> **TASK ITEM**: The data below holds a line containing "- The sixth" and a line containing "- both waits"; please quote exactly those two lines and every line between them, and nothing else.
WORKING DATA Start Marker
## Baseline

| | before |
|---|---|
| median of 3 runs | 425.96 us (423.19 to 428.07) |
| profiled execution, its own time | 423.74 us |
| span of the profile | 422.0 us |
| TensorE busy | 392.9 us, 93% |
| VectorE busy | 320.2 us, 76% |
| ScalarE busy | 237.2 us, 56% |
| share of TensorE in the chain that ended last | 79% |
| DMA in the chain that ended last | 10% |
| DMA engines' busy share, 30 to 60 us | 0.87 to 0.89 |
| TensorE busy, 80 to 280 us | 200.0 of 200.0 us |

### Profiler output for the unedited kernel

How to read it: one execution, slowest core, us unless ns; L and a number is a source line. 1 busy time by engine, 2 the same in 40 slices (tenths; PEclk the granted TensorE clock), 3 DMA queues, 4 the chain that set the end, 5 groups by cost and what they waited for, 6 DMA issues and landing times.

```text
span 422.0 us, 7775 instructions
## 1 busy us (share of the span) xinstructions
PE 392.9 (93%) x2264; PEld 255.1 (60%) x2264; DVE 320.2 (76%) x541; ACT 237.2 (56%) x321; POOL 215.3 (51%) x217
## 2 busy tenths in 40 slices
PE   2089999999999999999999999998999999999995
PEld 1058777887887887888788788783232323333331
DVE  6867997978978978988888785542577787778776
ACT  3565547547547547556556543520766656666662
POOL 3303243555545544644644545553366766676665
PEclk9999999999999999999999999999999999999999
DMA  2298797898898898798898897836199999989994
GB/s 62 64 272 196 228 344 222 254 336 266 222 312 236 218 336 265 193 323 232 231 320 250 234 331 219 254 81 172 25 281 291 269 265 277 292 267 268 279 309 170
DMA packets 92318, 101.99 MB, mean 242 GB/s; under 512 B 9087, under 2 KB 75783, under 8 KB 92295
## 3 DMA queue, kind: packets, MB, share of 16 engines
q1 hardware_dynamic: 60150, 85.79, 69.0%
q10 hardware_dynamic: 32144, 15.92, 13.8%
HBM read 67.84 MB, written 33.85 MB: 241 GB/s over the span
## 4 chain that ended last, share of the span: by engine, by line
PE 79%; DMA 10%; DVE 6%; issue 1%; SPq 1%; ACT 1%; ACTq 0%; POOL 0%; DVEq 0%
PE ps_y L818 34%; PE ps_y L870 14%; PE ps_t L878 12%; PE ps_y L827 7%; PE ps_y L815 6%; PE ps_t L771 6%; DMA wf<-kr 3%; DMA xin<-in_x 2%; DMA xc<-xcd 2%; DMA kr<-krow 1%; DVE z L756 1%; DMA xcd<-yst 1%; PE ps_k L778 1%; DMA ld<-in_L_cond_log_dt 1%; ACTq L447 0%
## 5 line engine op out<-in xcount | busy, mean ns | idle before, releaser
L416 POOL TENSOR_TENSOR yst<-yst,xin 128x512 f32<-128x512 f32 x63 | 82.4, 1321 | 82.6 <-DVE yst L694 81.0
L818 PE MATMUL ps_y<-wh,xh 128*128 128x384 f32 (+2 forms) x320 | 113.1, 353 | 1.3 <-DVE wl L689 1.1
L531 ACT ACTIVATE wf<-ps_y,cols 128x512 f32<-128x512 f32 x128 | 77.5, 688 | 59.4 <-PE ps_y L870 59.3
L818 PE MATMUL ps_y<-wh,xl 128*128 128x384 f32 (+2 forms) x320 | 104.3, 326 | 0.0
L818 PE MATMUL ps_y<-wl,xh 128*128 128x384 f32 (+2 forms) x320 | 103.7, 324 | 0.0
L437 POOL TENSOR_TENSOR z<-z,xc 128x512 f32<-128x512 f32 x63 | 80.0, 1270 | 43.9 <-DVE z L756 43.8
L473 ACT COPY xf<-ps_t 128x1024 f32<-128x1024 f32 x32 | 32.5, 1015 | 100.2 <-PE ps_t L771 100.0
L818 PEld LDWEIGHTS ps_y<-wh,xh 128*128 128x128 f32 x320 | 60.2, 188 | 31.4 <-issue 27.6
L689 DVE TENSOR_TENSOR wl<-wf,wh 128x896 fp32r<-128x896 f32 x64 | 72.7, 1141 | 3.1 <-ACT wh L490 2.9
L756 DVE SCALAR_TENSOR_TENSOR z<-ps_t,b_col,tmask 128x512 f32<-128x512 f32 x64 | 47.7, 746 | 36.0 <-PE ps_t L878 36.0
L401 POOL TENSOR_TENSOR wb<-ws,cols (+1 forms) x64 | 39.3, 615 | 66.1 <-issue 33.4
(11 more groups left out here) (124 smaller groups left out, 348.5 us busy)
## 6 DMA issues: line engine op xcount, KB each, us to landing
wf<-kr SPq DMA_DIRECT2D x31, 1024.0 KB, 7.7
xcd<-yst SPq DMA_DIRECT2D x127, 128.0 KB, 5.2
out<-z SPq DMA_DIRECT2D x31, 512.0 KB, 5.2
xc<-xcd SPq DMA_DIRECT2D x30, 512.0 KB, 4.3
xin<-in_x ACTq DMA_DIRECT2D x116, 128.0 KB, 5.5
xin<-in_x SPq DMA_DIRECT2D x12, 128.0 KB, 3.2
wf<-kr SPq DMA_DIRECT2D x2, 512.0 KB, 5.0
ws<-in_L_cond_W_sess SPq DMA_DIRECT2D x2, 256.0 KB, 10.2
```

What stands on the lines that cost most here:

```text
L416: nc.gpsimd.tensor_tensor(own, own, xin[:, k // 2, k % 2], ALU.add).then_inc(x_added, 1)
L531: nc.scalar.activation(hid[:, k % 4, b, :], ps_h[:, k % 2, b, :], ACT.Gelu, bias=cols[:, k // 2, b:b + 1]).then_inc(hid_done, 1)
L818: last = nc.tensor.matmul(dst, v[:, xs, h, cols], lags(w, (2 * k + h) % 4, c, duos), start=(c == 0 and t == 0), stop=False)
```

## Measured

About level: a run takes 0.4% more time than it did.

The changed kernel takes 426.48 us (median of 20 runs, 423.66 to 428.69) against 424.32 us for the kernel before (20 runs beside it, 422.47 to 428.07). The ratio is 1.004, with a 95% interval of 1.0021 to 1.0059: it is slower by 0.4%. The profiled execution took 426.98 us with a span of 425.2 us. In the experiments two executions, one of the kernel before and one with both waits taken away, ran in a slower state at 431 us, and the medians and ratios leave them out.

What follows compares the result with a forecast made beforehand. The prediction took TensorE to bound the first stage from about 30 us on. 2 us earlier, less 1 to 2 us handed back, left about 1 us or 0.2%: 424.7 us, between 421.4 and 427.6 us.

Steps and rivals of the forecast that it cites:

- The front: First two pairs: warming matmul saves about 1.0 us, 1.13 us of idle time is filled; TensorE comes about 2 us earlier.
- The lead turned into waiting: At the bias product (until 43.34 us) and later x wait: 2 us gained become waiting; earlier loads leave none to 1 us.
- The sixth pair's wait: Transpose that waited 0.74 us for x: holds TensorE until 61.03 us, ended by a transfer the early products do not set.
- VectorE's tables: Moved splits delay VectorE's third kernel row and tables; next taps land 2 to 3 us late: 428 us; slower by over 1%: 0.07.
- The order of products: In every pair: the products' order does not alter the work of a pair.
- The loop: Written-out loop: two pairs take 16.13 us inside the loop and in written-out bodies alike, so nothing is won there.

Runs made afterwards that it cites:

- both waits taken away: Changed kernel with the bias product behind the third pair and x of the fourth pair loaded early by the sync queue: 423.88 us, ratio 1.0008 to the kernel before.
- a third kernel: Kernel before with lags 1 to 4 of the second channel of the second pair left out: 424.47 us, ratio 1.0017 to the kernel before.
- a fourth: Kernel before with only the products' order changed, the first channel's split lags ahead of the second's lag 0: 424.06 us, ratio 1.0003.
WORKING DATA End Marker
> **EXERCISE ANSWER**:
- The sixth pair's wait: Transpose that waited 0.74 us for x: holds TensorE until 61.03 us, ended by a transfer the early products do not set.
- VectorE's tables: Moved splits delay VectorE's third kernel row and tables; next taps land 2 to 3 us late: 428 us; slower by over 1%: 0.07.
- The order of products: In every pair: the products' order does not alter the work of a pair.
- The loop: Written-out loop: two pairs take 16.13 us inside the loop and in written-out bodies alike, so nothing is won there.

Runs made afterwards that it cites:

- both waits taken away: Changed kernel with the bias product behind the third pair and x of the fourth pair loaded early by the sync queue: 423.88 us, ratio 1.0008 to the kernel before.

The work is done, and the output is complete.